Mobile phase selection for the combined use of liquid chromatography–inductively coupled plasma mass spectrometry and electrospray ionisation mass spectrometry

Four different organic solvents: dimethylformamide, 1,4-dioxane, n-propanol and ethanol were evaluated as alternative organic modifiers to acetonitrile for liquid chromatography (LC) separations. The aim was to establish common sets of chromatographic conditions that could be applied for LC hyphenation to inductively coupled plasma mass spectrometry (ICPMS) as well as to electrospray ionization MS (ESIMS). The approach was to evaluate candidate solvents that, compared to acetonitrile, potentially could give improved analytical performance (low solvent vapor loading, maximized analyte sensitivity and minimized carbon depositions on instrumental parts) in ICPMS analysis while retaining chromatographic and ESIMS performances. The study showed that dimethylformamide, 1,4-dioxane, n-propanol and ethanol all can be advantageous chromatographic modifiers for LC–ICPMS analysis, giving superior performance compared to acetonitrile. For the combined use of LC–ICPMS and LC–ESIMS with a common set of chromatographic conditions, n-propanol gave the best overall performance. The 195Pt+ signal in ICPMS was continuously monitored during a 0–60% organic solvent gradient and at 25% of organic modifier, 100% of the signal obtained at the gradient start was preserved for n-propanol compared to only 35% of the signal when using acetonitrile. Platinum detection limits were 5–8 times lower using n-propanol compared with acetonitrile. Signal-to-noise ratio in continuous ESIMS signal measurements was 100, 90 and 110 for a 100 μg/ml solution of leucine–enkephaline using acetonitrile, ethanol and n-propanol, respectively.
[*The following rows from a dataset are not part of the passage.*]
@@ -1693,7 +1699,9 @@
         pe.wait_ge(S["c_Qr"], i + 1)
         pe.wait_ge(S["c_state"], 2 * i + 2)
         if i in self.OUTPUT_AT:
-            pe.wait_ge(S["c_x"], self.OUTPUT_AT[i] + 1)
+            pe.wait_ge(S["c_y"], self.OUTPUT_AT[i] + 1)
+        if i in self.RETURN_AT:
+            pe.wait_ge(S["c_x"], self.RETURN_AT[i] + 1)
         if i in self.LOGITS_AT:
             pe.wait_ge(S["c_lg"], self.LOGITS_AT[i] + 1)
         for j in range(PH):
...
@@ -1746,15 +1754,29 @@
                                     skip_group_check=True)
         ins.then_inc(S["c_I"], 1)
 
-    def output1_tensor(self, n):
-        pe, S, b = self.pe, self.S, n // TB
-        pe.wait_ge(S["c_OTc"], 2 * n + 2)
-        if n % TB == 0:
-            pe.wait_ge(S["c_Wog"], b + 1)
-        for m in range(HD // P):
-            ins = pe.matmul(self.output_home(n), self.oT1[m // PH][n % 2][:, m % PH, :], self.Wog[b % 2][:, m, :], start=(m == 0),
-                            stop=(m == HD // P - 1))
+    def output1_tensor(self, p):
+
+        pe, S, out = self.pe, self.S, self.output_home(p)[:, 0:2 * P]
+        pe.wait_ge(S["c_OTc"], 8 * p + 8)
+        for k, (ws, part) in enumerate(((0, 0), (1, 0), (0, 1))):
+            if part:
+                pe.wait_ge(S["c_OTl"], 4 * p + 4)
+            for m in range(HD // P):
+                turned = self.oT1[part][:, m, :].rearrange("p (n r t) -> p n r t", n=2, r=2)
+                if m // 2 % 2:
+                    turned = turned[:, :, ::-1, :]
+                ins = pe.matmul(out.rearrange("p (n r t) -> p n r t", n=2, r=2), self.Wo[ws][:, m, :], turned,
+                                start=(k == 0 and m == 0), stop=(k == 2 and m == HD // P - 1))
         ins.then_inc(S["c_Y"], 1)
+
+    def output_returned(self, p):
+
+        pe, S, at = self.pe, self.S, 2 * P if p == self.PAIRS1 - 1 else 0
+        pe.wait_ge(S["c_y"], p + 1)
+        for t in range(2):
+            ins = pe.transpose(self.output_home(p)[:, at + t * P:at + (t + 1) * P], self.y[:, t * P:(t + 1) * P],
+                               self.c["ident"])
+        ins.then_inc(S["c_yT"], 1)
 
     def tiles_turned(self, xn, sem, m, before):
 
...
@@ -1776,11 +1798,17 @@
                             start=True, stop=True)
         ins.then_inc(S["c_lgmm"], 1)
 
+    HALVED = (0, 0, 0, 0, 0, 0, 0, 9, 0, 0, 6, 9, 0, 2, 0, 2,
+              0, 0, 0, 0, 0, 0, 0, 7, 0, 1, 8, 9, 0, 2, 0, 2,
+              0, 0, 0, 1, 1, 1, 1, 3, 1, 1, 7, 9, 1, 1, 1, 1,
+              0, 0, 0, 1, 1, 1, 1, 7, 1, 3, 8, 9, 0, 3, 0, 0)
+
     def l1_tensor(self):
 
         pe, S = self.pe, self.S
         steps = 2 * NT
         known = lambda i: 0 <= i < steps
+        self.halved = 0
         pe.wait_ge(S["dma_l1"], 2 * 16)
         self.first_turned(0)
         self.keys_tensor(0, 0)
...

Chromatographic efficiency in reversed phase separations was preserved for n-propanol compared to acetonitrile for the analysis of the whole protein cytochrome C and the peptide bacitracin on a column with particle and pore sizes of 5 μm and 300 Å, but slightly deteriorated for the separation of the peptides leucine–enkephaline and bacitracin on a 3 μm and 90 Å column as the peak width at half height for both peptides increased by a factor of two. The performance on the smaller dimensioned column could however be improved by running the separations at 40 °C.